In many cultures, fathers teach their sons that they are supposed to be tough and that men should not cry. The standards society has created for men on how they should be has impacted their mental health. Boys are taught at very young ages to bottle up their emotions, and perhaps this is a crucial factor and perhaps this contributes to their poor mental health, which is a crucial factor in the high suicide rates among young men. We also see that this affects their self-expression. 

High School counselors Arlene Quinonez and Janet Montes mention that they see fewer male students verbally agreeing to their presentations related to mental health than compared to female students. 

“When we do counselor presentations, [male presenting students] are less likely to contribute. They tend to be quiet, sometimes they will agree, but they will do some nonverbal gestures so that nobody else understands. I think that this goes back to bottling up feelings, the fact that they can’t even say the word ‘yes’ to agree to something that has to do with [emotions],” said Montes. 

Bottling up emotions is not okay, and this unhealthy coping mechanism may lead to further issues among men. For example, in the CDC death rates among men in 2020 report, in men from ages 10 to 14, suicide is the second leading cause of death. This is troublesome because young boys are dying from something that could be potentially prevented if they felt comfortable reaching out to resources like their school counselor. Possible reasons that boys do not reach out to resources like their school counselors include reasons like fear of invalidation and fear of confidentiality being broken and reaching out to their parents. Without this support, they feel discouraged that reaching out for help might backfire on them. 

An anonymous sophomore said, “… I am going to talk to my counselor about how I’ve been feeling and what I should do, but then I start overthinking all the different bad possibilities that could happen if I talked to her. I always say [to myself] ‘No, you can’t talk to her about your feelings. She will think that you are weird and direct you to your parents, or you might accidentally cry and then your face will show it, and everyone will know.’” 

In 2020-2021, our school participated in the CA Healthy Kids Survey. One of the questions was about experiencing suicidal ideation. Over 50 percent of the survey takers selected that they had experienced suicidal ideation that year. This year was peak COVID-19 and quarantine. The isolation was hard for many and made it hard to reach out to other people because there were limited ways to interact with one another.

Many young men do not use the resources that are available to them. Quinonez and Montes both also mentioned how they see male students are more likely to speak with them if their friends refer them. The interesting thing is that those friends tend to be female friends referring to them. They both mentioned seeing fewer amounts of male-to-male counselor referrals. Quinonez mentioned that when she sees male students in her office, it is typically from a friend group because one of them went and they told their friends who worked up the courage to go as well. 
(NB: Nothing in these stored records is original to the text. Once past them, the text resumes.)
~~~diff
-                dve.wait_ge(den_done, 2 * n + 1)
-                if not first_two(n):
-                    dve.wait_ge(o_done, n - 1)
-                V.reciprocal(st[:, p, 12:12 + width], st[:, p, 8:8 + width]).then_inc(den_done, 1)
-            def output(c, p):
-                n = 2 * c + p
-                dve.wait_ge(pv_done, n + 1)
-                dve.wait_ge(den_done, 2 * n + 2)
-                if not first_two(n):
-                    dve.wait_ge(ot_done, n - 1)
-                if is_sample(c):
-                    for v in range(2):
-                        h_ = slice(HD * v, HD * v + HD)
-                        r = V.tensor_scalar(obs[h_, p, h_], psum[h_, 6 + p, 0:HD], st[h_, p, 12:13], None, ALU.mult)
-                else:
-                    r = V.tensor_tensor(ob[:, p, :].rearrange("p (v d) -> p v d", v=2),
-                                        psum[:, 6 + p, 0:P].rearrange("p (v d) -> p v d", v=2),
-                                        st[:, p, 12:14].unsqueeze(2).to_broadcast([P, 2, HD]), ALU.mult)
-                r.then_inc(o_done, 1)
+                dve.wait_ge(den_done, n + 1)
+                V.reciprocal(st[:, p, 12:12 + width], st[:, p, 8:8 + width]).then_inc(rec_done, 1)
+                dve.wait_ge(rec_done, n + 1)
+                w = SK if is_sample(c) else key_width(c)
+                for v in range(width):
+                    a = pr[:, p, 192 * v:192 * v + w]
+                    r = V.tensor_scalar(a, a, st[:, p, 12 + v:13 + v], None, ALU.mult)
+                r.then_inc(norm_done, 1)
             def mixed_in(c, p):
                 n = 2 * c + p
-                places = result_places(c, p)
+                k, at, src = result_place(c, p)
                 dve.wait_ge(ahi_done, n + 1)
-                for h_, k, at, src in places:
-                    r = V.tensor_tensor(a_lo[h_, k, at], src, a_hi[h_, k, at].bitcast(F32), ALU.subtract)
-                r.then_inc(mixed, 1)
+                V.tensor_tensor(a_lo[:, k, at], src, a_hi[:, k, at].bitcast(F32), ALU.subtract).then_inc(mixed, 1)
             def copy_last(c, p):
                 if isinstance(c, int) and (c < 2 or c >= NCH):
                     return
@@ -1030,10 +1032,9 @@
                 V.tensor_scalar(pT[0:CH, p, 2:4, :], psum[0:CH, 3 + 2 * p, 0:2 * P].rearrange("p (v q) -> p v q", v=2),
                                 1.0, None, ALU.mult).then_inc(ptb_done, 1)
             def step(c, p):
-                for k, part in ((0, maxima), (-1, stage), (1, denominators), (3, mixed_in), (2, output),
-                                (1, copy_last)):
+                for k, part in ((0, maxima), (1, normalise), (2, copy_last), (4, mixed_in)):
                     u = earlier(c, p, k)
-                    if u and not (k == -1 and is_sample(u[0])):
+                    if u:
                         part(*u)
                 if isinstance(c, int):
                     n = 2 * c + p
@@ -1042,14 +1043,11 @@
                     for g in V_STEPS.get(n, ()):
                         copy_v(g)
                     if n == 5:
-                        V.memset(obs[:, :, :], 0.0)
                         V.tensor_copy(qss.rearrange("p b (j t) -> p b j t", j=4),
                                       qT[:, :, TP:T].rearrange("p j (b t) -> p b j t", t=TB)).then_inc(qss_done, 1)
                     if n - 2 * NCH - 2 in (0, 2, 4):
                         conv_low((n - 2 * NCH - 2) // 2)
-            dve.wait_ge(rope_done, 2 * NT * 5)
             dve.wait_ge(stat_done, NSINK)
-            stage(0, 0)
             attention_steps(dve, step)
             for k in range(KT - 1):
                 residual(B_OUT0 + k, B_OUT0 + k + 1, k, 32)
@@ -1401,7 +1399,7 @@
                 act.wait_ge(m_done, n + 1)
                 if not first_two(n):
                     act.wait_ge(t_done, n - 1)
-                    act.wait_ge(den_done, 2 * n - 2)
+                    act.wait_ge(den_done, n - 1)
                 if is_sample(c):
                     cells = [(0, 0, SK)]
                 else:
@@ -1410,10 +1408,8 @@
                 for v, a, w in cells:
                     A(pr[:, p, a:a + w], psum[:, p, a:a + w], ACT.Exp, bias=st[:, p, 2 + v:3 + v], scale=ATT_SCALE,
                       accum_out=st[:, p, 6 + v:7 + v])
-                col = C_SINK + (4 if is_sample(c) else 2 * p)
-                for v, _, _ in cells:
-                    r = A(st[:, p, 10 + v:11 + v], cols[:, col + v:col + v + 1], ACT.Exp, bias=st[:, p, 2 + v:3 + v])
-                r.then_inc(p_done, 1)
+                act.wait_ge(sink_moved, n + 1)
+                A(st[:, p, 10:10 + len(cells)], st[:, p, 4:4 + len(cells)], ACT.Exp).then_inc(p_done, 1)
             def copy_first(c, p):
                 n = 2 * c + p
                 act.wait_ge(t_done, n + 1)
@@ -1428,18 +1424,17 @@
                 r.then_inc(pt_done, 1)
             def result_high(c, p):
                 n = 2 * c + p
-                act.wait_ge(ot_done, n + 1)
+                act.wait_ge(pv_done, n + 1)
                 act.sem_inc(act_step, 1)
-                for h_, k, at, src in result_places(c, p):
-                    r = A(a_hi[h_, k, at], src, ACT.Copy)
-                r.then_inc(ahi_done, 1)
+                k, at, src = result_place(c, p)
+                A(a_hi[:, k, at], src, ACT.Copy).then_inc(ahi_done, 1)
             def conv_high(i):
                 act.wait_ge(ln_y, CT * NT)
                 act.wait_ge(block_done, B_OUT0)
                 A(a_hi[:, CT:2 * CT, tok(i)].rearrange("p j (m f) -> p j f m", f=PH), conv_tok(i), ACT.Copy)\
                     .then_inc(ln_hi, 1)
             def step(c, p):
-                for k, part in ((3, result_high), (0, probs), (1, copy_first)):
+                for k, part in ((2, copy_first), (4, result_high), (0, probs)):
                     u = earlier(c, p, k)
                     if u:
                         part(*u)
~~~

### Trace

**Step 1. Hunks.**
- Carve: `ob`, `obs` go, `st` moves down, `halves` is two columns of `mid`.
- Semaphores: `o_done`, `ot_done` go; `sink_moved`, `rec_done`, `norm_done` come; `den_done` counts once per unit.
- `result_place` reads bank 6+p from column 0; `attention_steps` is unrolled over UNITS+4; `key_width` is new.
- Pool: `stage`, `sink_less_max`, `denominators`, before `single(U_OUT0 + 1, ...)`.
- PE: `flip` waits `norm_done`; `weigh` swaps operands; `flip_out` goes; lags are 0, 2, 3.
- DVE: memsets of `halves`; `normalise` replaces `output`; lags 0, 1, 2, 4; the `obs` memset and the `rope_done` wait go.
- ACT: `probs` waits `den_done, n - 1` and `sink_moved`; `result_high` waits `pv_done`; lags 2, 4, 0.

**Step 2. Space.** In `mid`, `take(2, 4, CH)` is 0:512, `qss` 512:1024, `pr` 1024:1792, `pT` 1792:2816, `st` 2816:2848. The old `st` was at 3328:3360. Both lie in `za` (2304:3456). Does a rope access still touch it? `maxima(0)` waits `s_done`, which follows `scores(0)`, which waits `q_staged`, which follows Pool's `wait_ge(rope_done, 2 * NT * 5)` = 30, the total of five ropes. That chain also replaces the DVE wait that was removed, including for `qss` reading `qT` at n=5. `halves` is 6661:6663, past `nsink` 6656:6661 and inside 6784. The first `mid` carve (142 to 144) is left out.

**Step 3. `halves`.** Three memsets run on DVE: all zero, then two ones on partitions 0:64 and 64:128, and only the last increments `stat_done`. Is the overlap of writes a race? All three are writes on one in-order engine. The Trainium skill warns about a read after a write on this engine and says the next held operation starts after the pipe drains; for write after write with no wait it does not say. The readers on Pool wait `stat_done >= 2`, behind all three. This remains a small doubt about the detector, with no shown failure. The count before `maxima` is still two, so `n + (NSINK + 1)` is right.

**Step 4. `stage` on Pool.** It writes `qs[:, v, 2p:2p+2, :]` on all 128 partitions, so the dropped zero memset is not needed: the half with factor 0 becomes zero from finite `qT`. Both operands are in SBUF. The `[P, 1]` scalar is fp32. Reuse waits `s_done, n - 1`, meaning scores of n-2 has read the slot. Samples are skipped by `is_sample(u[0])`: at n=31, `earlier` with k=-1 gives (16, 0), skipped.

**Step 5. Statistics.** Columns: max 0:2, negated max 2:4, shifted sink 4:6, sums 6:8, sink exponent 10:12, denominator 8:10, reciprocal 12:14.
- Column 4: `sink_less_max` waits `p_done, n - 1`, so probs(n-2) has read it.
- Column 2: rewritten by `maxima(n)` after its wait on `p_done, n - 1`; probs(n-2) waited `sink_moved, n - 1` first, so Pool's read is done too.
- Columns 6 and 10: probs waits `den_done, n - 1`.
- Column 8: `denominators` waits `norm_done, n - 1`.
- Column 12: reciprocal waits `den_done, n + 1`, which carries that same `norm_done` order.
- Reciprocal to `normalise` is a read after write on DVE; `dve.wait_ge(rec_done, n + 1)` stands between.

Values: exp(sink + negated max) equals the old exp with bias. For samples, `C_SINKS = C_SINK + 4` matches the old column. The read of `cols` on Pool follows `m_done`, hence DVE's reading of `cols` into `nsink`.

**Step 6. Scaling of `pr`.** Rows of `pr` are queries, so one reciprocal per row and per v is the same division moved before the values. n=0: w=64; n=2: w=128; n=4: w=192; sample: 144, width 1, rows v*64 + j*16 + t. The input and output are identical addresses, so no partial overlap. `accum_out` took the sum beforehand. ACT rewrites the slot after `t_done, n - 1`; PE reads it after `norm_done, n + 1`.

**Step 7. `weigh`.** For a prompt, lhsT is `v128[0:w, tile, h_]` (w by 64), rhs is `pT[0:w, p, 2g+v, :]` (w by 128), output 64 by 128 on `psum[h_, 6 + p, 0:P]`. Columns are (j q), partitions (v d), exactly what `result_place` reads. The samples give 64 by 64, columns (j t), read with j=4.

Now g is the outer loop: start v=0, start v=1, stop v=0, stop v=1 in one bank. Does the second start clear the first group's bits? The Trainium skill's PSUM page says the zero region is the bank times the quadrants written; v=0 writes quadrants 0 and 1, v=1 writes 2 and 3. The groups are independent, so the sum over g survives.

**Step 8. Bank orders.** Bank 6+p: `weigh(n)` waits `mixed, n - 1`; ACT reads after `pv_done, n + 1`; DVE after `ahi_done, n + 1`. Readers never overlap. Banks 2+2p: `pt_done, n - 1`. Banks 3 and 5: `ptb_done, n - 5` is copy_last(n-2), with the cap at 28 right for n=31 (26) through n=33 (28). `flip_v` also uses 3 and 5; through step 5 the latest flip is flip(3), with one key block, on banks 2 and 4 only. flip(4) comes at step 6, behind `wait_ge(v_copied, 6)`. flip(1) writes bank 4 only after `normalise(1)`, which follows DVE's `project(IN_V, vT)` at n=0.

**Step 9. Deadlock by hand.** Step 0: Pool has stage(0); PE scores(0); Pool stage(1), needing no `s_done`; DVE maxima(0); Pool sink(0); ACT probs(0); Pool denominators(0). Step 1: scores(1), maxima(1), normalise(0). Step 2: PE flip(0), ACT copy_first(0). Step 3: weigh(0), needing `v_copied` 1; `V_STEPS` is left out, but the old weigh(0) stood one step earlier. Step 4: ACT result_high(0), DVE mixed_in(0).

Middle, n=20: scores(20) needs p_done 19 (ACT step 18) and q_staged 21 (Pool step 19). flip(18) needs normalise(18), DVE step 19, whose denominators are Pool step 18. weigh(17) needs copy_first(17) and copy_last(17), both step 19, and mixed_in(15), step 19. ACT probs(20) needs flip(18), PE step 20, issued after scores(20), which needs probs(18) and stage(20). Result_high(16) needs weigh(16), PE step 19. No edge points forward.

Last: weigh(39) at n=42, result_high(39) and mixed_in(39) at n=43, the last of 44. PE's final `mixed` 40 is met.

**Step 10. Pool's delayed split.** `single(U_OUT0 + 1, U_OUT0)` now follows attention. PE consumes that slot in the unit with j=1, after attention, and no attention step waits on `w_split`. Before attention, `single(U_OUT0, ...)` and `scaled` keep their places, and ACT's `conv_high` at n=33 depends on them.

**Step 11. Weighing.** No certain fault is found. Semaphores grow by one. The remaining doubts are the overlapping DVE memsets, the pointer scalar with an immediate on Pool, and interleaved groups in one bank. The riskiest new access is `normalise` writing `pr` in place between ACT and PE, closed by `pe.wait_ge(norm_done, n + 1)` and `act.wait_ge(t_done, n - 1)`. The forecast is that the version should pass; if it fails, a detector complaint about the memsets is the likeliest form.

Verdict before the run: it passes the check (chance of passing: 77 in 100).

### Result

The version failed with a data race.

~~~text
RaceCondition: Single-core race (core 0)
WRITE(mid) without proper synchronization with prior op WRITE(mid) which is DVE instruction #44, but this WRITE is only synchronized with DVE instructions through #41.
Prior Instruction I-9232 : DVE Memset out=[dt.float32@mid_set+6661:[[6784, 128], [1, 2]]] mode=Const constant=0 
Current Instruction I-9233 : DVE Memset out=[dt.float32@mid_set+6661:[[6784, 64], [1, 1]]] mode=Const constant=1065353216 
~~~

As previously mentioned, men like to use a lot of insults like “You are such a girl,” “You do (blank) like a girl,” and “You are not a man” to insult each other because they think that certain behavior deems what a man is. They believe that if their peers do not exhibit this behavior they are not doing what a man would. Therefore, this makes them not a man or less of a man. This kind of thinking is so harmful not just to the person who has it but to the people who surround them because they are constantly putting down other men and making them feel like they need to do certain things to be a man. This viewpoint comes from a place of deeply rooted misogyny because men have always been taught that they are not feminine because women are seen as weak and men are supposed to be strong. These insults are delivered in a way that is meant to ridicule and humiliate the person receiving them and embarrass them for this behavior. This makes the receiver feel like it is wrong to do anything of that sort then these interactions potentially make the one making these comments. 

Dr. Valerie Foster-Young, licensed family and marriage therapist said, “To my knowledge, the words are not as important as the behavior is.”